Degree of maturity of inert anode technology by aluminium producers.
Degree of maturity of inert anode technology by aluminium producers. Image: Accenture analysis

Inert anodes are expected to become commercially available in China around 2035, achieving commercial competitiveness with carbon anodes after 2050. Currently, inert anodes cost over 250% more than carbon anodes but introducing a carbon price could change the business case. While historically, there has been little to no regulatory support for inert anodes, in February 2022, the National Development and Reform Commission released an inert anode incentive policy to encourage aluminium producers to act.

Inert anode technology is perhaps the single greatest opportunity for the industry to realize a step-change in direct emissions. Replacing carbon anodes with inert anodes during primary aluminium smelting globally targets around 10-15% of the sector’s emissions. Without this, aluminium will likely never be a net-zero material.

The technology remains at the pilot stage however: China lags behind its international peers and intellectual property sensitivities make it difficult to learn from them; there is also a lack of collaboration in the Chinese market to develop inert anode technology.

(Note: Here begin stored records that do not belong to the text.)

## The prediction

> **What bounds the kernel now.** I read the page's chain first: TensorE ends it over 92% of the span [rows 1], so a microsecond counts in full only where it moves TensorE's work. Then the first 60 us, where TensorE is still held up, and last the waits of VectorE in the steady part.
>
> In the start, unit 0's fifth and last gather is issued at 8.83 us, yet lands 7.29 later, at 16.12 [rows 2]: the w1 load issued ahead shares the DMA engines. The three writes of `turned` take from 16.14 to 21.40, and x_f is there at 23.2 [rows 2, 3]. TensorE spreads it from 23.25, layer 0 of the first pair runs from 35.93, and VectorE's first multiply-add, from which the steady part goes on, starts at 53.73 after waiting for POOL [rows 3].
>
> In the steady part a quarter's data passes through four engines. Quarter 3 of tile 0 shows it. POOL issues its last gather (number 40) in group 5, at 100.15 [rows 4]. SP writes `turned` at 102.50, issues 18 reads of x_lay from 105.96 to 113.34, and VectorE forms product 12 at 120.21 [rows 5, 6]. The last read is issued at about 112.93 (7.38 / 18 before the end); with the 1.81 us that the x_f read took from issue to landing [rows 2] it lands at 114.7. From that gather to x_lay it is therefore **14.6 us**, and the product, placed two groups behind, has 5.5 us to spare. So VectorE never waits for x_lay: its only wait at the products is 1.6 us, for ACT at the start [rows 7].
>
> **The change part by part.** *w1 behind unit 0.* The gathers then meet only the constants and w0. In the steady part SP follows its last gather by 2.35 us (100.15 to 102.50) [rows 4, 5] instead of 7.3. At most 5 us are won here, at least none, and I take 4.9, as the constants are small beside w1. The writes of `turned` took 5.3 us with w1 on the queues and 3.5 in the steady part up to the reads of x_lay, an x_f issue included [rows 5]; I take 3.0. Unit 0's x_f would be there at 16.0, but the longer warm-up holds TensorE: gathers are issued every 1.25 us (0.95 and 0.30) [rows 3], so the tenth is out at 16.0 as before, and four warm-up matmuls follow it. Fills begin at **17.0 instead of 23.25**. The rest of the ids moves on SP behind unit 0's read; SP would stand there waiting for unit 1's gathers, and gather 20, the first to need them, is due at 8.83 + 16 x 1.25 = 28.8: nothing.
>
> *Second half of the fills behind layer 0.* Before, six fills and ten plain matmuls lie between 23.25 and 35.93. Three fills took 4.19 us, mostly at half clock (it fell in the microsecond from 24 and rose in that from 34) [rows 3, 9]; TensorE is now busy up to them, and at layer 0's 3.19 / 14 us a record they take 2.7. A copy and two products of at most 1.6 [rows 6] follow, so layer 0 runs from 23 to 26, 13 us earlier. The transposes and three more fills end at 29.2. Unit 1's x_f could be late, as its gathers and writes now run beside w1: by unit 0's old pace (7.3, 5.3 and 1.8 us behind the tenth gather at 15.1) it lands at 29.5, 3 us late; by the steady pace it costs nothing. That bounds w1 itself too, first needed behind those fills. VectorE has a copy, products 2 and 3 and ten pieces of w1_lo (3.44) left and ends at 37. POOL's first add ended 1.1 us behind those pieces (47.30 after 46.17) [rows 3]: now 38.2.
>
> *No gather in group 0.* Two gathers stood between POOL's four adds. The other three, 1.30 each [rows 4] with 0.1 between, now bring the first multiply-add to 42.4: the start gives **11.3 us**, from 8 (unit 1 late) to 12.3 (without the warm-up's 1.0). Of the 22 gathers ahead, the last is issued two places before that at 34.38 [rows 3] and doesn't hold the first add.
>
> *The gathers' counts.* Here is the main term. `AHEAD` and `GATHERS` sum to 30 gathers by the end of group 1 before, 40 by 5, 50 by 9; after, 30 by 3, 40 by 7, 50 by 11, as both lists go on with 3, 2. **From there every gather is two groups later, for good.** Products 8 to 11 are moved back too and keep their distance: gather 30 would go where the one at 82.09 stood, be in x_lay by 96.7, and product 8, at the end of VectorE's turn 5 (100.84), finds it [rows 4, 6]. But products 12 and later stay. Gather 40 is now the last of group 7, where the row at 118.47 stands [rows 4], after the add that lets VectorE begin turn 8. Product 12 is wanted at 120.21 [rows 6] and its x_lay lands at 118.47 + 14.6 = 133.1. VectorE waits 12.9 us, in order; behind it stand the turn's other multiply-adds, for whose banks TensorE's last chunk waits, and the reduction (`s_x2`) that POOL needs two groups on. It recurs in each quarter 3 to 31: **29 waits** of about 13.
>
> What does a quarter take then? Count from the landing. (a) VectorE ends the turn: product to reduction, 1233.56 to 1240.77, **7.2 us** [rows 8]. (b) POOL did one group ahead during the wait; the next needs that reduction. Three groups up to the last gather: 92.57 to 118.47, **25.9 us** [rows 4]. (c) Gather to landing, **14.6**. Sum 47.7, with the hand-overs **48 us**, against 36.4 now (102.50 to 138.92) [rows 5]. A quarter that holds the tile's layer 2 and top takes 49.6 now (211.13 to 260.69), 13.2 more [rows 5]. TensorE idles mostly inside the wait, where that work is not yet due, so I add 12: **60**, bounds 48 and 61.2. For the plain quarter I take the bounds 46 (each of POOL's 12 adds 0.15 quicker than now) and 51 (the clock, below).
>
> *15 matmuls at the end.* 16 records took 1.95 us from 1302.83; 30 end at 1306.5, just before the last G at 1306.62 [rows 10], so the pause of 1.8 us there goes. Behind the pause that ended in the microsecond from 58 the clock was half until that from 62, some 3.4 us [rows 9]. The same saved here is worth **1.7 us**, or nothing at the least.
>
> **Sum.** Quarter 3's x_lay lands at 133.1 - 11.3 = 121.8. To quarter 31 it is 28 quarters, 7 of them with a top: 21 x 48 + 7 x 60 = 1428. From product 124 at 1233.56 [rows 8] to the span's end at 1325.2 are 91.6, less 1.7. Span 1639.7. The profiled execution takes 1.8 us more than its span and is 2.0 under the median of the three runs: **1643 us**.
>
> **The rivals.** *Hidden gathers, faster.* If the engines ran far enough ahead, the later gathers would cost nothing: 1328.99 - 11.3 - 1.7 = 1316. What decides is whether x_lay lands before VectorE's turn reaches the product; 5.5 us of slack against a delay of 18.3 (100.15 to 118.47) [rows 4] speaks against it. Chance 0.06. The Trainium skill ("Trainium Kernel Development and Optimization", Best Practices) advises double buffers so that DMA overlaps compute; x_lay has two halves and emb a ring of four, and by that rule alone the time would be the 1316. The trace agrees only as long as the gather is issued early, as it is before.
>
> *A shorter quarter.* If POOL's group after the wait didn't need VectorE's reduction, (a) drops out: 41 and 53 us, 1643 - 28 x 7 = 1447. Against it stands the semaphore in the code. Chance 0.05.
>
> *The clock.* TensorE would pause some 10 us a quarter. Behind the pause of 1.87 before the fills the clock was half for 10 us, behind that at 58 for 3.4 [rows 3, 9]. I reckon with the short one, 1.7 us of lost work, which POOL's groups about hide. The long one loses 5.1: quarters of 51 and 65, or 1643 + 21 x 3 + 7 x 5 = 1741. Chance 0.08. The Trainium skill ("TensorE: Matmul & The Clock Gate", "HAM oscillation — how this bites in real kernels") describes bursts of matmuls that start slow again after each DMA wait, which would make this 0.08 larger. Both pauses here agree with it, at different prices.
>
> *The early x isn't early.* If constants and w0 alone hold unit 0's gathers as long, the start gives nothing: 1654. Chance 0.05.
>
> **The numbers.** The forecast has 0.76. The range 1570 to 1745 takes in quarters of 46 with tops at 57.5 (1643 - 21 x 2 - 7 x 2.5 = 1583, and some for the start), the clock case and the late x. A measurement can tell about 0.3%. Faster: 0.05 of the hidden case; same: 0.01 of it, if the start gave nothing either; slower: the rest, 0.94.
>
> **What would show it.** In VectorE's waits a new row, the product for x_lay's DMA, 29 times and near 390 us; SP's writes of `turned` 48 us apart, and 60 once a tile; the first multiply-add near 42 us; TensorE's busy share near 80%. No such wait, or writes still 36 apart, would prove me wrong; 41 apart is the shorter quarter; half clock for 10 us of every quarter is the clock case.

Mechanical vapour recompression

Mechanical vapour recompression (MVR) technology can reduce thermal energy demand by as much as 70% during alumina refining by reusing large amounts of steam. While MVR won’t get a facility to zero emissions, it can benefit sites that are difficult or impossible to transition away from fossil fuels right now. Greenfield MVR is expected to become cost-competitive with traditional 6-effect evaporation technology as early as 2026.

Chalco is trialling MVR technology, which has rarely been applied outside of China, although Alcoa began a feasibility study on using MVR in alumina refining in 2021.

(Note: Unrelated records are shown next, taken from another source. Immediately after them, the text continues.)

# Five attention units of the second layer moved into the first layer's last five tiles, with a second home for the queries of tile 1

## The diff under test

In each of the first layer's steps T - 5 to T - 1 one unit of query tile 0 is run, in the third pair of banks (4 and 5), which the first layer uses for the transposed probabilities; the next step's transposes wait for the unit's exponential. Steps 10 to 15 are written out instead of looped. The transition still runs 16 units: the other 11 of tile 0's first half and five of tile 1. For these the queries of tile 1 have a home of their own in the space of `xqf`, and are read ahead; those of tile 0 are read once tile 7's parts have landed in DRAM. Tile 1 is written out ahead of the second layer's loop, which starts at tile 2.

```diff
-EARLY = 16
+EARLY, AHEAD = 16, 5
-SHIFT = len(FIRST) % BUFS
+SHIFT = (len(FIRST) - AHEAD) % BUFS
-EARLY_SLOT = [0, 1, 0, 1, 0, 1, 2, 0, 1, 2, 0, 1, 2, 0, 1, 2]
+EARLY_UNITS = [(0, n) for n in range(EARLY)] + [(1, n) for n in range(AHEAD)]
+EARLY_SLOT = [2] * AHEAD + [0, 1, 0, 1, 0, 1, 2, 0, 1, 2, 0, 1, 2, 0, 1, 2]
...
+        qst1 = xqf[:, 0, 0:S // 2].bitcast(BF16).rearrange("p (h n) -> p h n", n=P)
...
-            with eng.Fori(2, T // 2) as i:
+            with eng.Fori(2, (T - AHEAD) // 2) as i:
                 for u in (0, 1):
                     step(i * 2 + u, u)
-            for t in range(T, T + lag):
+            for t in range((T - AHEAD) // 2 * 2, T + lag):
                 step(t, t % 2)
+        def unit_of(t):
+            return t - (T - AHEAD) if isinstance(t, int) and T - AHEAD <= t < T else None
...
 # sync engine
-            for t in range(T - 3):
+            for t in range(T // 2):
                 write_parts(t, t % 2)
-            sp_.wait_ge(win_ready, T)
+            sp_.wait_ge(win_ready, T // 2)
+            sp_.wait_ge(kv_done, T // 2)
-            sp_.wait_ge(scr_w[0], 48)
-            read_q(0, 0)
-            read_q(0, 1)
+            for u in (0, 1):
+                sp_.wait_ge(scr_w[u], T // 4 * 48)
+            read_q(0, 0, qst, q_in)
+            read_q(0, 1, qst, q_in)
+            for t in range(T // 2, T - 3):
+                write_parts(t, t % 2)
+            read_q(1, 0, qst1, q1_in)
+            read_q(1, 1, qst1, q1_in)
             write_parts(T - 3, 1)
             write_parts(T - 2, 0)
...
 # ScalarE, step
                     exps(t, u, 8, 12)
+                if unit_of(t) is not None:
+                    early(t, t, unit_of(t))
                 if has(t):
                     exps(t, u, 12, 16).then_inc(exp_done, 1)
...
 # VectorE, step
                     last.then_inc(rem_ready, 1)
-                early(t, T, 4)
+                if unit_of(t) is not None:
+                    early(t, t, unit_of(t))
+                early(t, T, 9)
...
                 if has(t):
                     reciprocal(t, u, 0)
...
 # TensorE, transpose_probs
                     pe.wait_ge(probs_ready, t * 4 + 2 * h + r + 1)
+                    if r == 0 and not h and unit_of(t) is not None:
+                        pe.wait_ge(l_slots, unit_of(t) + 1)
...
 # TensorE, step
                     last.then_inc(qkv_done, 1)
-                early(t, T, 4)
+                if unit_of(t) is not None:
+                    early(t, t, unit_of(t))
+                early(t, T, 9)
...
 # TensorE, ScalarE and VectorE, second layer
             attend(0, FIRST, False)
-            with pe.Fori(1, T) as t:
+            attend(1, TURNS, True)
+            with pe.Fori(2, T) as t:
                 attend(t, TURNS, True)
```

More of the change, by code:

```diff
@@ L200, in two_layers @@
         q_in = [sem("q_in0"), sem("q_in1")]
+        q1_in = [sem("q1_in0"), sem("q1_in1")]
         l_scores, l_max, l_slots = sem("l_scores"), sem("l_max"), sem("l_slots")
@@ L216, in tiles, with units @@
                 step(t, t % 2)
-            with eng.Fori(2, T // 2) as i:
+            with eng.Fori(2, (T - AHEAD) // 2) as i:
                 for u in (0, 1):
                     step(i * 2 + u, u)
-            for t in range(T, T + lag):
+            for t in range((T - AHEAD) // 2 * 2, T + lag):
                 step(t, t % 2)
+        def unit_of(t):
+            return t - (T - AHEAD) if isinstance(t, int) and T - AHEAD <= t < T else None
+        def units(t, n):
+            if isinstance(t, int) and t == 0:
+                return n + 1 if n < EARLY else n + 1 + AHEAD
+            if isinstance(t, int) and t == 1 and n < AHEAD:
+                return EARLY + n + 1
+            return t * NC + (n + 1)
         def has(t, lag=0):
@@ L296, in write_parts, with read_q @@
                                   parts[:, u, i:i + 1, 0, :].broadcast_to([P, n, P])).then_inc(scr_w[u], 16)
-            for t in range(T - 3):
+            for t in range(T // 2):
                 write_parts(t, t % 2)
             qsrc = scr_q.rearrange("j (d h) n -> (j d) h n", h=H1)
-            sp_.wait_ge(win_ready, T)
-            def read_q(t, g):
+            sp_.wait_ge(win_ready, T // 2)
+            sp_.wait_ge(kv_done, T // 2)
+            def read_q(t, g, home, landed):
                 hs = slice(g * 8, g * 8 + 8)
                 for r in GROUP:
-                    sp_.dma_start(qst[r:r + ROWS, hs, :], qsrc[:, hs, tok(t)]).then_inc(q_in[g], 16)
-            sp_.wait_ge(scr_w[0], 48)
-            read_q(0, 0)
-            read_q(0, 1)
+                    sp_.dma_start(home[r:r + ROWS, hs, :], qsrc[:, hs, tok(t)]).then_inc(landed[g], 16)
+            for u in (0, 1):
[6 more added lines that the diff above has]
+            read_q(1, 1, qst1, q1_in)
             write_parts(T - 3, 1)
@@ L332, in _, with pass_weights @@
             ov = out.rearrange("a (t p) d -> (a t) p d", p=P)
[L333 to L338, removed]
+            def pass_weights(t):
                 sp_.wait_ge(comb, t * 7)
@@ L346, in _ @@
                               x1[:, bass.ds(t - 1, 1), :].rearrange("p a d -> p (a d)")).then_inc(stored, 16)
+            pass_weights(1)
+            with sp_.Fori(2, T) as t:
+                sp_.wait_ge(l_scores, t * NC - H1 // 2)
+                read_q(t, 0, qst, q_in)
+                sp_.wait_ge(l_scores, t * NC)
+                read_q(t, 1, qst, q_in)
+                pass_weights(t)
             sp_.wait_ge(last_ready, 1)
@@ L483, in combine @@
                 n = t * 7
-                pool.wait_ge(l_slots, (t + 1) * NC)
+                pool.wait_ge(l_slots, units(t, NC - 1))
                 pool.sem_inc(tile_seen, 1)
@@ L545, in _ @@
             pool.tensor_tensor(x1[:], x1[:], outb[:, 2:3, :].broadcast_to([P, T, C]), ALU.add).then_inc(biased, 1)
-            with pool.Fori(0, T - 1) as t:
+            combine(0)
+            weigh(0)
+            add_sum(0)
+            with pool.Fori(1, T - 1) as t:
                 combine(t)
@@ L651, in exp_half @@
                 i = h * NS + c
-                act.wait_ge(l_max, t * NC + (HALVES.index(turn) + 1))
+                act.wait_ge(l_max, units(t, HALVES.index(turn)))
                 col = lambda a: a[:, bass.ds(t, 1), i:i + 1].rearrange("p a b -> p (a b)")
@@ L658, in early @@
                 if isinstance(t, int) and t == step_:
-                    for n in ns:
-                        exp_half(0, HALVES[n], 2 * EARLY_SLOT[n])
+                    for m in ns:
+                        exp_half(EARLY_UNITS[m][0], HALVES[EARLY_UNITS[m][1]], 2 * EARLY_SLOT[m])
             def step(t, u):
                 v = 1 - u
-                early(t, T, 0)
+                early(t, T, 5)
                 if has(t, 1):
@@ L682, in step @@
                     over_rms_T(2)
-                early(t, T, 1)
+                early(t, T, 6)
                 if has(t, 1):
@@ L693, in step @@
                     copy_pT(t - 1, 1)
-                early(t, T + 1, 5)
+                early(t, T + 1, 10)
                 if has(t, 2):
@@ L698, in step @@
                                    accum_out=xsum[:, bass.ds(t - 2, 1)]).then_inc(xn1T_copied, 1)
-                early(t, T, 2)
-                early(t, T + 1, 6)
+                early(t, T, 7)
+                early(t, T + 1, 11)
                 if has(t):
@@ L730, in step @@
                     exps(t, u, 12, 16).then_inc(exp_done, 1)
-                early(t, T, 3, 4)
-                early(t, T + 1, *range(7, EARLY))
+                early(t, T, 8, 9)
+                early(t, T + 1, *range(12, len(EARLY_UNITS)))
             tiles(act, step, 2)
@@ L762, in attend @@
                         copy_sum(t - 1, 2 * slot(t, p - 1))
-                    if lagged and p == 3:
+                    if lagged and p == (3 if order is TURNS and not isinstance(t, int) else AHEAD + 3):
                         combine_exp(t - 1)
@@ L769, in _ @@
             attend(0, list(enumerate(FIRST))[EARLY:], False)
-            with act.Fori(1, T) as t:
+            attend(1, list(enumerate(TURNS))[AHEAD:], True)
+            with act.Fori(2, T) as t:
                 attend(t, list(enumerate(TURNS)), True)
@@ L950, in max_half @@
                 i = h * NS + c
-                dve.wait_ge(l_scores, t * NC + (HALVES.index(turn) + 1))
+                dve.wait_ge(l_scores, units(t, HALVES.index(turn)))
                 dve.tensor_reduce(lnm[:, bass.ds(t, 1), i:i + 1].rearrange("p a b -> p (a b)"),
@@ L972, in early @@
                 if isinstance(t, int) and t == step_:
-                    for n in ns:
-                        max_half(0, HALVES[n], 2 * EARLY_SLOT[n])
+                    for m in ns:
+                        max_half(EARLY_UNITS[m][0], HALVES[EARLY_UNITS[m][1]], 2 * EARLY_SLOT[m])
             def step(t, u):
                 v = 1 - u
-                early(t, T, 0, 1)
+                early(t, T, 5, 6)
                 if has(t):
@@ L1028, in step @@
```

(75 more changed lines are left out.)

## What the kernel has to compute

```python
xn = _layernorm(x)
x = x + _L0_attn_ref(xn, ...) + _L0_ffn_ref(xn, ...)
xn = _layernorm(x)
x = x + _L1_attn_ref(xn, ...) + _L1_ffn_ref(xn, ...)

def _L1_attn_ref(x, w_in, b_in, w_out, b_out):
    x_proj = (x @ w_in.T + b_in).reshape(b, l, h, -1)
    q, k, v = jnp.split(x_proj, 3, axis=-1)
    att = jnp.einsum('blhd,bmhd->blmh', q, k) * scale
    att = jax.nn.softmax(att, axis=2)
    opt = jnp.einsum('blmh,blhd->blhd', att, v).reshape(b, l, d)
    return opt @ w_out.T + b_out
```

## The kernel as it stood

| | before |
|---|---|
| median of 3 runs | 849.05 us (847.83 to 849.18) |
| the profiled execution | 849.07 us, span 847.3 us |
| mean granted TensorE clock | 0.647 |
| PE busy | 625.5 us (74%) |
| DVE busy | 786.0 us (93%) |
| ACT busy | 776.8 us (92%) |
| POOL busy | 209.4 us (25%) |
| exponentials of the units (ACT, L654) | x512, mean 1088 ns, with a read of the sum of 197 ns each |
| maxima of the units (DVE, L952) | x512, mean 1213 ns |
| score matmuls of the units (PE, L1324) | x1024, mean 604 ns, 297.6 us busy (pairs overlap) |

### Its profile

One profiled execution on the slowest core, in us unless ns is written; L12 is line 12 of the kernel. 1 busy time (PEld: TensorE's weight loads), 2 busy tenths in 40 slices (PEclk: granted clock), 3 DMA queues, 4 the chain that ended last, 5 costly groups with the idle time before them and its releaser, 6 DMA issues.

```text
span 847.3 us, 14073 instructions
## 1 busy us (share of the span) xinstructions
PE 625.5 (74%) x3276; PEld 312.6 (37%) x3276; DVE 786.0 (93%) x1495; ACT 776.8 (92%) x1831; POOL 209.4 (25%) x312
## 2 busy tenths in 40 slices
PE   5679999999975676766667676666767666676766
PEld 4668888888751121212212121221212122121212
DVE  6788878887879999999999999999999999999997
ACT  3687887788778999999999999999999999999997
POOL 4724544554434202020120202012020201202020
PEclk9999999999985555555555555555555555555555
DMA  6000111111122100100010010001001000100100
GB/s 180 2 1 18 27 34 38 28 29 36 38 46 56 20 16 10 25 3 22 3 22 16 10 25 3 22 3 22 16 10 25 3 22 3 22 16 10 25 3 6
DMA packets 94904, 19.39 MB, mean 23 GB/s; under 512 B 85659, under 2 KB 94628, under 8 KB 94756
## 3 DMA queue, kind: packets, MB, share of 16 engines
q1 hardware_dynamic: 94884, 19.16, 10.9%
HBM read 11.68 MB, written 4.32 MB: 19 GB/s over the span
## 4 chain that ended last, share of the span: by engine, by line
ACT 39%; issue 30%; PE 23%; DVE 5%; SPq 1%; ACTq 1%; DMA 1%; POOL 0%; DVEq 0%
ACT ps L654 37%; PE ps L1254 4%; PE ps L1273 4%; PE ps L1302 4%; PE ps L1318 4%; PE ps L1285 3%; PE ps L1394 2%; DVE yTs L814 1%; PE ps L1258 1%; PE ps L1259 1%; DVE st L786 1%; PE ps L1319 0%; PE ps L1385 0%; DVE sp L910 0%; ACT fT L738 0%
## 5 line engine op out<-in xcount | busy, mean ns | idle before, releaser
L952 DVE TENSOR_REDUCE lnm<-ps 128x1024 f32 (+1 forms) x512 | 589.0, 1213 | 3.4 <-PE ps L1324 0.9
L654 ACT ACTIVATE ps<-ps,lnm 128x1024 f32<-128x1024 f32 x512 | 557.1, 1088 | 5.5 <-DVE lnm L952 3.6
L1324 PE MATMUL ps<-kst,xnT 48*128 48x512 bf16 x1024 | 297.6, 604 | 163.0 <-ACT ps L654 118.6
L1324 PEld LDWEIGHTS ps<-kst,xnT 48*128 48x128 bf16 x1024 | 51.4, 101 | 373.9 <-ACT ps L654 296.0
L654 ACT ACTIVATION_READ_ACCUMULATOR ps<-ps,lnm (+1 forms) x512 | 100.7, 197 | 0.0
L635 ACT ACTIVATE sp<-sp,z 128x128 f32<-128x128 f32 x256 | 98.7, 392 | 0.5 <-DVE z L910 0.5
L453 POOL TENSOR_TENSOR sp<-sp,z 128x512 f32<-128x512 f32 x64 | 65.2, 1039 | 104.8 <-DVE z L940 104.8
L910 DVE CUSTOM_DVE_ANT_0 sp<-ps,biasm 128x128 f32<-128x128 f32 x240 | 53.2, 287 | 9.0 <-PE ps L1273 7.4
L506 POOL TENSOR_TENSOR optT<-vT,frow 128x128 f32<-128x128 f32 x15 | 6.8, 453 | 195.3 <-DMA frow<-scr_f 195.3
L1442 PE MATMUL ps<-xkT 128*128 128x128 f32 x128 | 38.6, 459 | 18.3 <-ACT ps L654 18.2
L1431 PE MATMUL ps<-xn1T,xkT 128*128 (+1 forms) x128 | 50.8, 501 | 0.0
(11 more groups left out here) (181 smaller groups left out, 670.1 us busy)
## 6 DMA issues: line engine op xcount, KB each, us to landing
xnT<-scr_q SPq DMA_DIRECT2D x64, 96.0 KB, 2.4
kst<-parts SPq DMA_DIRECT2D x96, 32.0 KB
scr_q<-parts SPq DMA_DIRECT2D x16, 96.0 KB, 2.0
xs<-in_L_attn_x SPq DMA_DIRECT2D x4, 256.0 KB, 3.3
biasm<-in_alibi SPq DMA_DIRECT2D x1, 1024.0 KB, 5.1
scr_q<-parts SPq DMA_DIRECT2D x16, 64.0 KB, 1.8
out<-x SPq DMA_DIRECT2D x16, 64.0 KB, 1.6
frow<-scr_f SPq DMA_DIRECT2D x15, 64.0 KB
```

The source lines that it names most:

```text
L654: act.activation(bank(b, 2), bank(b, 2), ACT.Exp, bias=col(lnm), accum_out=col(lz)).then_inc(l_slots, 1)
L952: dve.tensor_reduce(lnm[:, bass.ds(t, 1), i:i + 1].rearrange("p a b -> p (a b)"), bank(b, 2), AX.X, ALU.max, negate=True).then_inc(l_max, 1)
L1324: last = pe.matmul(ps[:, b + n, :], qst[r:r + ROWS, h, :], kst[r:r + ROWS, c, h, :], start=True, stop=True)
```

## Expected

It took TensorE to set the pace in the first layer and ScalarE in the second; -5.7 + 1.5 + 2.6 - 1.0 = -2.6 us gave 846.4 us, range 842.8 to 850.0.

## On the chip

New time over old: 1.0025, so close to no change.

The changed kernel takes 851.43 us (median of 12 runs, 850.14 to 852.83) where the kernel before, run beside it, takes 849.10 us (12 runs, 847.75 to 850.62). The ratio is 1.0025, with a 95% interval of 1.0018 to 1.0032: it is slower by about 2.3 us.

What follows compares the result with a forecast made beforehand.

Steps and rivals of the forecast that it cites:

Long-term decarbonization solutions

Carbon capture, utilization and storage

Global leading aluminium producers developing CCUS.
Global leading aluminium producers developing CCUS. Image: Accenture analysis

Carbon capture, utilization and storage (CCUS) technology can permanently store carbon or use it as an input into other processes. And it’s set to be a major player in decarbonization efforts over the next 30 years as a proven technology with commercial-scale application worldwide. However, it remains relatively untested in the aluminium sector.

CCUS can capture emissions from thermal energy generation during alumina refining and process emissions but its business case is dependent on the concentration of CO2 in the off-gas, which is low in aluminium smelting leading to high costs.

CCUS adoption is growing quickly in China, anticipated to account for around 22% of global capacity in general yet few still identify it for use in aluminium production and R&D efforts in the country are yet to gain ground.

Green hydrogen

Green hydrogen is one of the only options available to eliminate carbon emissions due to high-temperature power production needed during the calcination step of alumina refining.

Exorbitant costs remain a barrier to scaling up this technology, being seven times as expensive as natural gas. Green hydrogen should become more competitive in the coming years as the cost of electrolyzers and renewable electricity decreases.

The development of green hydrogen technology is in its early stages in China and is mainly driven by leading renewable energy companies.

Wettable cathode

Wettable cathodes reduce the anode-cathode distance during electrolysis in aluminium smelting, presenting an opportunity to reduce energy consumption by as much as 25%. Despite this and its cost-saving potential, this technology will not allow a site to reach net zero.

Wettable cathodes have reached industrial-scale for a few aluminium companies, including RUSAL. However, in China, there has not been significant development since 2012.


China’s aluminium producers’ critical role in attaining China’s net-zero targets is undeniable. But each producer’s decarbonization pathway will vary by geography, availability of renewables, value chain and more.

Meanwhile, industry-specific policy and government financial support are needed to incentivize further technological development and deployment. Yet, the time for Chinese producers to act is now, as investment is needed so that these technologies can at least reach commercial viability in the next ten years.